You already have divided your function iter_append into parts marked by comments. Break down your function into smaller parts and see which one is consuming the most time/memory. You can do that quick and dirty with @time begin ... end. If you have found the lines which consume the most time you can benchmark them separately, best with the package BenchmarkTools and @btime or @benchmark. This helps you write minimal working examples as well. Alternatively, you can use a profiler, e.g. Profile.

3 Likes

In the first line:

tr_all = filter!(row -> !ismissing(fac_treated[!, outcome]), fac_treated)

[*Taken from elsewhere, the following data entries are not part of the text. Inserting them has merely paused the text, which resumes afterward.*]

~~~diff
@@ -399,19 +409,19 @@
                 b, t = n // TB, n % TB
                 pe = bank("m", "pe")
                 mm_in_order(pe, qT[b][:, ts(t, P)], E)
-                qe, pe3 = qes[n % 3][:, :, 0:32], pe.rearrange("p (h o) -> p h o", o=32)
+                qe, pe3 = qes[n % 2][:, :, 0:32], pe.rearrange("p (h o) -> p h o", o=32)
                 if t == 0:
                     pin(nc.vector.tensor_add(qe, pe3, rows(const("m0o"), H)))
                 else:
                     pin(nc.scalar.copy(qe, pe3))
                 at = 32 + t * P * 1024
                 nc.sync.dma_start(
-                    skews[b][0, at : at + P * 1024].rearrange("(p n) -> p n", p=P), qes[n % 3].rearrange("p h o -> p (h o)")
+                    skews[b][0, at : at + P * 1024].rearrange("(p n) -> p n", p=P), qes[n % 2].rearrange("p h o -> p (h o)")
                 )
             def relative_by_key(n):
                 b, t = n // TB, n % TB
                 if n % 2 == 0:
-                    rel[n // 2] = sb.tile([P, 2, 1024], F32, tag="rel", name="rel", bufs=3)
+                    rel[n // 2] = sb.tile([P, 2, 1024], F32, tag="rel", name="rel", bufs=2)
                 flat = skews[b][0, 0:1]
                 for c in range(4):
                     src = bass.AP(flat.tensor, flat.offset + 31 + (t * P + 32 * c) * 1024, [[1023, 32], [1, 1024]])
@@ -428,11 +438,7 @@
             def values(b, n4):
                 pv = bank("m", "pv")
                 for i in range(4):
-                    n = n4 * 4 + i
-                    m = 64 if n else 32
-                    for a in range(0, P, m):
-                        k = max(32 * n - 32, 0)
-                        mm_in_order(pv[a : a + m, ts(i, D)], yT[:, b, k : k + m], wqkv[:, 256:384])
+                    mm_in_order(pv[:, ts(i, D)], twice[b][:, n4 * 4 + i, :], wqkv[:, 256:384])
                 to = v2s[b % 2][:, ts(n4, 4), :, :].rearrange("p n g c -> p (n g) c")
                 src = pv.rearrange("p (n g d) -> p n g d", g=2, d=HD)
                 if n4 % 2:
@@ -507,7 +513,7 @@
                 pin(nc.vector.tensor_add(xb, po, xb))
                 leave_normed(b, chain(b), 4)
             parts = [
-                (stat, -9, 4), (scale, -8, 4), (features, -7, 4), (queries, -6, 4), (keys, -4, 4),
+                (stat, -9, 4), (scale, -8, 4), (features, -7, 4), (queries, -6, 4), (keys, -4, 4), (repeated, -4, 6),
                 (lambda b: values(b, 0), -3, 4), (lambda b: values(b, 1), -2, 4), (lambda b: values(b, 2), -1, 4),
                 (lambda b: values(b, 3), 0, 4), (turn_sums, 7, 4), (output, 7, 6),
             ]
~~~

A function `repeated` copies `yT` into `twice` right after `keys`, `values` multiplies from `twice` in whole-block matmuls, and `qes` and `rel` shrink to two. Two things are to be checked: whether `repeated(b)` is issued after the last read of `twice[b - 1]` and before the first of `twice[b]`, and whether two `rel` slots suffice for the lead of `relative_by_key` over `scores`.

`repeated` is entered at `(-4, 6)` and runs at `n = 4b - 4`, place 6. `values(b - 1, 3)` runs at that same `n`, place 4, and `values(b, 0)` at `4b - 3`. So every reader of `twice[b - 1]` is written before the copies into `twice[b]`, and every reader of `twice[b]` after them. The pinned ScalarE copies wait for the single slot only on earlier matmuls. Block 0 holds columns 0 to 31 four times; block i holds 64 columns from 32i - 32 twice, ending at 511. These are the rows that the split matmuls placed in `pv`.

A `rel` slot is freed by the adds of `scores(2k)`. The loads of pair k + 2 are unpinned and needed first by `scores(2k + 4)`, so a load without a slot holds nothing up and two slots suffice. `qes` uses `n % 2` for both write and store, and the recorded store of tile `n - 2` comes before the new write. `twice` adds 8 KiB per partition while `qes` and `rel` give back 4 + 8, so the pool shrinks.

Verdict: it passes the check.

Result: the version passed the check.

You take a row argument that you use for nothing. Are you sure this is what you want?

1 Like

Following @Henrique_Becker, I suggest to use the optional column to dropmissing:

tr_all = dropmissing(fac_treated, :outcome)

you’re code do the operation for each row, so it is very expensive.
I suggest you to review the DataFrame documentation. For instance, you can obtain the mean (be careful, I did not check it):

base_yr = combine(filter(:ACCPT_ID => ==(fac), tr_all), :T0 => mean)[1,1]
2 Likes

Thanks! @dmolina! That’s very helpful.

I followed your suggestion and also saved dataframe from each iteration in an array and then use vcat( ) to combine them (instead of append in each iteration). The speed is up a lot.